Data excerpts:
# # # #

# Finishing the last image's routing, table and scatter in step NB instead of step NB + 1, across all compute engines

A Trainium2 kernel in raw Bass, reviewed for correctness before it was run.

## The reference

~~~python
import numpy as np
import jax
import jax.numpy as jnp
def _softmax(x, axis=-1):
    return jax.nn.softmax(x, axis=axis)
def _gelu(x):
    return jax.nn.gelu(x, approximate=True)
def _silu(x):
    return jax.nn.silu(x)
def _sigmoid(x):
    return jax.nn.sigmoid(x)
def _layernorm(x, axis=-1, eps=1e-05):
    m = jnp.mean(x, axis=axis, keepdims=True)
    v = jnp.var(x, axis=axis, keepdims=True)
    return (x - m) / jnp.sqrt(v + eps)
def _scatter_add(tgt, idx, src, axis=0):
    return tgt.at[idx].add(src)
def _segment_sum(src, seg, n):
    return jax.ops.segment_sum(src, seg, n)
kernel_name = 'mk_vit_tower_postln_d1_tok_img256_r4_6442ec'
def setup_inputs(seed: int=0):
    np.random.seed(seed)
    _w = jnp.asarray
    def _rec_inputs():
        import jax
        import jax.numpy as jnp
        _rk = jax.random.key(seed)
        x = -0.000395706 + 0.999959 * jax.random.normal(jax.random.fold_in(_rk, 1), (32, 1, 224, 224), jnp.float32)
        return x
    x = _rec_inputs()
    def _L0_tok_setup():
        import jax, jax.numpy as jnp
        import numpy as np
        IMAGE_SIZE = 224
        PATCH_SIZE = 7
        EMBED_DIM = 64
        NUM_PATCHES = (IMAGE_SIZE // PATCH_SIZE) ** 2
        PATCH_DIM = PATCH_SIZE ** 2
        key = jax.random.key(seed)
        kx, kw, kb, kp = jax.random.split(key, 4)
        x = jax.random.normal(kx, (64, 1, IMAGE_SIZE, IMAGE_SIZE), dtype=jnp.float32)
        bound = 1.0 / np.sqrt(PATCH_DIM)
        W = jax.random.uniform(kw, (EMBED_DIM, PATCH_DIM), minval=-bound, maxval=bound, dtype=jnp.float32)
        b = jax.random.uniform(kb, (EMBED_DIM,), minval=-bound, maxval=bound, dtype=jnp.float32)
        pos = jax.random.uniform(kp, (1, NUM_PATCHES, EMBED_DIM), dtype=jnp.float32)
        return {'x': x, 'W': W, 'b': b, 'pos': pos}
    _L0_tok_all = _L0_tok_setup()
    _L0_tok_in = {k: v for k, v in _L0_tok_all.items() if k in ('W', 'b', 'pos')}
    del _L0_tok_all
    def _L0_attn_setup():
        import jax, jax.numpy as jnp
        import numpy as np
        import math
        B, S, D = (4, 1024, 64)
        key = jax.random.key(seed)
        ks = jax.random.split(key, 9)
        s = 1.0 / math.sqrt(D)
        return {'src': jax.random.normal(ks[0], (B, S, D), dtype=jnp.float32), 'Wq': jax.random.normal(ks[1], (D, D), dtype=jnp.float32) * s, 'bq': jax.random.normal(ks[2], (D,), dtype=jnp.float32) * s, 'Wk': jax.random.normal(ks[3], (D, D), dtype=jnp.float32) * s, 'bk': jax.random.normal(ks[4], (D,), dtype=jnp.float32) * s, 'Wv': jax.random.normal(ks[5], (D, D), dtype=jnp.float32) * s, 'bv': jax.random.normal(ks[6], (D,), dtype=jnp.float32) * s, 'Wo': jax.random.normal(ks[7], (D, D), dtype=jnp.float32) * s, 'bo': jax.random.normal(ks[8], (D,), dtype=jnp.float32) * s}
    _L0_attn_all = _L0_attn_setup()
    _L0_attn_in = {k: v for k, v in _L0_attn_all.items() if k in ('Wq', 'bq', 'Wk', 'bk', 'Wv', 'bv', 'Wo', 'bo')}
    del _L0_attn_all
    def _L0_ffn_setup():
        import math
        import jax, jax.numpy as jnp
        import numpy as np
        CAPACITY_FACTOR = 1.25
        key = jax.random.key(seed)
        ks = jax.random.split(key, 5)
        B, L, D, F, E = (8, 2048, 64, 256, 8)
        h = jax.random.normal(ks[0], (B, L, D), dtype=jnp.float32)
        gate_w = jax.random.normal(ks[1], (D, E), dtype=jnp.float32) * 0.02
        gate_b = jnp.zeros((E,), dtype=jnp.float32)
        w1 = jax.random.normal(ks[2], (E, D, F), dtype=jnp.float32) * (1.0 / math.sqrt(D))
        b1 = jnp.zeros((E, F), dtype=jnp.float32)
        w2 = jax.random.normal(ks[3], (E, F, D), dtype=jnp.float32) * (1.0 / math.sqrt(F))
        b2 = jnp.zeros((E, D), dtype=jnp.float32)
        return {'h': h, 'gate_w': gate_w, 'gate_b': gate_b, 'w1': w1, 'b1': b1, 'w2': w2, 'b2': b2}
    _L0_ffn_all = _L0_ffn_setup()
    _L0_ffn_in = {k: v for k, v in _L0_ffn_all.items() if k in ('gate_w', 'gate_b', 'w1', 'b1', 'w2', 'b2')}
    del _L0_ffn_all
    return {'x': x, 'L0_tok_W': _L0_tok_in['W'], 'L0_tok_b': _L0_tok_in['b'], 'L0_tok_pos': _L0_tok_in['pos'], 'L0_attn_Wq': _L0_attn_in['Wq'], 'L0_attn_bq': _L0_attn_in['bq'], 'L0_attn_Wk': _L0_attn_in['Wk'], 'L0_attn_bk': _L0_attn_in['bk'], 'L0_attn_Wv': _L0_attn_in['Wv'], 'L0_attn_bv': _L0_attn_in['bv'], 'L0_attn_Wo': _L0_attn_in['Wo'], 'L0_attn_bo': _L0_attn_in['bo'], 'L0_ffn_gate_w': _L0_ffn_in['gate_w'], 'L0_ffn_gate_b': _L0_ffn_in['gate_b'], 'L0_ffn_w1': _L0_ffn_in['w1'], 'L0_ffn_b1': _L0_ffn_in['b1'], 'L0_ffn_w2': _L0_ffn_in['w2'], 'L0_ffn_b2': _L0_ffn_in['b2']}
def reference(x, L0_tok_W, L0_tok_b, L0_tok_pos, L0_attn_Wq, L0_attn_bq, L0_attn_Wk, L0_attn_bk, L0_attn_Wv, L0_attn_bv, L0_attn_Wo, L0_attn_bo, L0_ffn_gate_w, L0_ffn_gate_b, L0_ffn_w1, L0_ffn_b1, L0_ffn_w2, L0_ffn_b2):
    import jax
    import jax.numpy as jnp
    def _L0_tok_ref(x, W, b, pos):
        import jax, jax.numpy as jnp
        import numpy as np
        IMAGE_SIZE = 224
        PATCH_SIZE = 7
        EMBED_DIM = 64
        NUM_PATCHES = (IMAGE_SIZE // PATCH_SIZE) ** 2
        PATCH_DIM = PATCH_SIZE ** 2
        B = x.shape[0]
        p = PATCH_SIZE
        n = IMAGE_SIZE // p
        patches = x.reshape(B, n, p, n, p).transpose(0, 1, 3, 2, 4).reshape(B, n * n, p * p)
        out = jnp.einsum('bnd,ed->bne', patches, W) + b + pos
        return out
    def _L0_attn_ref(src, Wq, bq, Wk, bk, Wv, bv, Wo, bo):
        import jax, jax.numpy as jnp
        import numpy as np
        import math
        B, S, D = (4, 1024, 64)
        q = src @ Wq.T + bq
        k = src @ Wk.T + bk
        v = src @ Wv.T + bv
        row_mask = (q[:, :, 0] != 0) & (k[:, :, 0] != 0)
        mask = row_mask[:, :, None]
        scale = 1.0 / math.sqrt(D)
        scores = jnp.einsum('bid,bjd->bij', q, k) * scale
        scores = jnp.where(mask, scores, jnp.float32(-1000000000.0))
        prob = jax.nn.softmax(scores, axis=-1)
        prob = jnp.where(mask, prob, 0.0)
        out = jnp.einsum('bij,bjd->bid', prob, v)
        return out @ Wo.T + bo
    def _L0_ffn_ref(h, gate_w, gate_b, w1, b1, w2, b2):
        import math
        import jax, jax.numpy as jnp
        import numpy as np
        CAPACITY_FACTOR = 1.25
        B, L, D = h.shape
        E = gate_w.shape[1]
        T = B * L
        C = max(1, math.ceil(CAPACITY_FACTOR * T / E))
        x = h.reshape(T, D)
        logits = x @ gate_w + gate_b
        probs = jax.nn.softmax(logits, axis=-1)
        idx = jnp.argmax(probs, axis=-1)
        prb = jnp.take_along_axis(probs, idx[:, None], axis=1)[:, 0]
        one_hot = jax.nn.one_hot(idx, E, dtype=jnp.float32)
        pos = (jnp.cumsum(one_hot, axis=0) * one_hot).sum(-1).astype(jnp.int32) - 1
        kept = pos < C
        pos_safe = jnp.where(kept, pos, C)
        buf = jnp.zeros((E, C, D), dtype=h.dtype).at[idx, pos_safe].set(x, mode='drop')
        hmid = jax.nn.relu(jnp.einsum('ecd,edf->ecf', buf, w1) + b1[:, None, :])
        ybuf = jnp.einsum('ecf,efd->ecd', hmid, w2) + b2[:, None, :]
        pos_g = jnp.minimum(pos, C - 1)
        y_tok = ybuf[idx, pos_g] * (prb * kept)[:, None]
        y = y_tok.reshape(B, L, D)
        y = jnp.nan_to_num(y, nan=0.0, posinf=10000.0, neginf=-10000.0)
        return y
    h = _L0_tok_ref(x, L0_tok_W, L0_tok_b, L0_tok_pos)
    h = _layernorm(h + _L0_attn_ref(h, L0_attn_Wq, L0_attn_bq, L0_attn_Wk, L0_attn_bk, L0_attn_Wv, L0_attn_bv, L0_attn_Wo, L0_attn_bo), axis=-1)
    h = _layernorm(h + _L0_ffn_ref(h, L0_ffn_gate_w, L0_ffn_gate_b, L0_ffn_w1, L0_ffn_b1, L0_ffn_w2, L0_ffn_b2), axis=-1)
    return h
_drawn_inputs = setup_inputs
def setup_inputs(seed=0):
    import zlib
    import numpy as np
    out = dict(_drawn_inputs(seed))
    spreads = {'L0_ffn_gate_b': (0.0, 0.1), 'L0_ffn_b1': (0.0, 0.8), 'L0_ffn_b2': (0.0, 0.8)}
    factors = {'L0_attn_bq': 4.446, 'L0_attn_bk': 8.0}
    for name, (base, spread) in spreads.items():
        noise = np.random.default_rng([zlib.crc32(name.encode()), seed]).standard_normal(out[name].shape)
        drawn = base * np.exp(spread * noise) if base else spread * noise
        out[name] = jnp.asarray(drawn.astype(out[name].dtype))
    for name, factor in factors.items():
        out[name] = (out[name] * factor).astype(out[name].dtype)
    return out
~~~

# # # #

* Requirement: The answer consists of every line above in which the word "spreads" occurs.

* Task solution:
    spreads = {'L0_ffn_gate_b': (0.0, 0.1), 'L0_ffn_b1': (0.0, 0.8), 'L0_ffn_b2': (0.0, 0.8)}
    for name, (base, spread) in spreads.items():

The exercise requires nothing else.